At that point, Kvitova would say later, she figured it was going to keep going her way.
“In the end,” she said, “it wasn’t.”
After Kvitova double-faulted to offer up a break point at 1-all, Osaka converted it with a cross-court backhand winner. There was still more work to be done, of course, and some additional drama when it began raining at the changeover right before Osaka tried to serve for the match at 5-4 in the third set.
This time, Osaka would not falter. She would not let this lead disappear.
“I knew that Petra couldn’t keep it up for that long if Naomi could just manage those emotions,” said Osaka’s coach, Sascha Bajin, “and she did that beautifully.”
At 21, Osaka is the youngest No. 1 in nearly a decade; Caroline Wozniacki was 20 when she first ascended to that spot in 2010.
And to think, a year ago, Osaka was ranked 72nd.
What a climb. What a quick climb.
Kvitova was playing in her first Grand Slam final since winning Wimbledon in 2014 — and the first since she was stabbed in the hand by an intruder at her home in the Czech Republic a little more than two years ago.
Kvitova needed surgery, missed the first 4½ months of the 2017 season, including the Australian Open, and couldn’t be sure she’d ever get back to the top of tennis.

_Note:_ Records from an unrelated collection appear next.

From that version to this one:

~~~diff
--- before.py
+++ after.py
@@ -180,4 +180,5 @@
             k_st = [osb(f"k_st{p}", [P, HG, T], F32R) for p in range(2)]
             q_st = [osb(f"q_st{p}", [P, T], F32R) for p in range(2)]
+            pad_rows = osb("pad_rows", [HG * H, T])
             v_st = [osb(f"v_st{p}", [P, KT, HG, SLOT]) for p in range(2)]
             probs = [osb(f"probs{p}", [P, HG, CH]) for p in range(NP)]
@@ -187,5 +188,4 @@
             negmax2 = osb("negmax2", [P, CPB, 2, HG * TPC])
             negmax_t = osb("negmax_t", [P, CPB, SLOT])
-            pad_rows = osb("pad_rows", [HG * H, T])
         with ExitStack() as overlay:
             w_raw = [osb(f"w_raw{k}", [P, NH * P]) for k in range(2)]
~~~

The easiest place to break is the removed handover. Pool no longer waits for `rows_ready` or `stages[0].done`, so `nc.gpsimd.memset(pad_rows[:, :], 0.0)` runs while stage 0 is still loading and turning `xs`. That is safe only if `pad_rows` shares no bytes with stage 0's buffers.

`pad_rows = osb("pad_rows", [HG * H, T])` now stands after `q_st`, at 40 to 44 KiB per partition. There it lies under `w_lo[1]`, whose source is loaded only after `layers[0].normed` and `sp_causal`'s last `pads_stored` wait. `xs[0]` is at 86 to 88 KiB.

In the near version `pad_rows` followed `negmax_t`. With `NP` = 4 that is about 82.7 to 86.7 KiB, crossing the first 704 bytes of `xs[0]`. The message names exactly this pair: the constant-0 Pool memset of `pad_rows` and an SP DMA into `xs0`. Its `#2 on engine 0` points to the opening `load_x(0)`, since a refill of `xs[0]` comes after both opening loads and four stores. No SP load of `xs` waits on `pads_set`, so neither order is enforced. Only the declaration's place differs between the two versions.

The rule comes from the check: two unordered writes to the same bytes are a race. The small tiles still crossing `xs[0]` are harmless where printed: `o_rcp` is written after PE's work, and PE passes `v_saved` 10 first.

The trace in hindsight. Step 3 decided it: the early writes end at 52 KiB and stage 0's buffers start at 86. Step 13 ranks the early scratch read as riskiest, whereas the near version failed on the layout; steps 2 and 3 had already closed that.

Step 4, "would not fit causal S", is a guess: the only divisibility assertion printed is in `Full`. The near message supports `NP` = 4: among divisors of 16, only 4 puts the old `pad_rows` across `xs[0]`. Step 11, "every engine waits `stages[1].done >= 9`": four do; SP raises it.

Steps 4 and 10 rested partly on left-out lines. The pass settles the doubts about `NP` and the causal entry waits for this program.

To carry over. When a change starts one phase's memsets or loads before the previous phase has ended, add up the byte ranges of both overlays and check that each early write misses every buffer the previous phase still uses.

On a somewhat cloudy, rather comfortable evening, with only a slight breeze and the temperature around 75 degrees (25 Celsius), both women hit the ball as hard as can be. Exchanges were mostly at the baseline and filled with flat, powerful groundstrokes that barely cleared the net and made retrieving and replying as much about reflexes as anything.
Here’s one measure of how even it was: Each finished with 33 winners.
Points were swift and blunt; of 86 in the first set, only four lasted nine strokes or more. There was plenty of strong serving, clean hitting and good movement.
It was Osaka who was the first to get ahead, tearing through the tiebreaker by grabbing five points in a row — four via winners — to go up 5-1. When Kvitova sailed a backhand wide moments later, ceding a set for the first time all tournament, Osaka pumped her fist and screamed, “Come on!”
When Osaka broke to lead 3-2 in the second set, and then got to 5-3, the outcome seemed to be a foregone conclusion. Turned out, that wasn’t the case. Not at all.
All that really matters, of course, is that Osaka righted herself in time to win.
“It didn’t really take that long,” she said. “I didn’t have a choice.”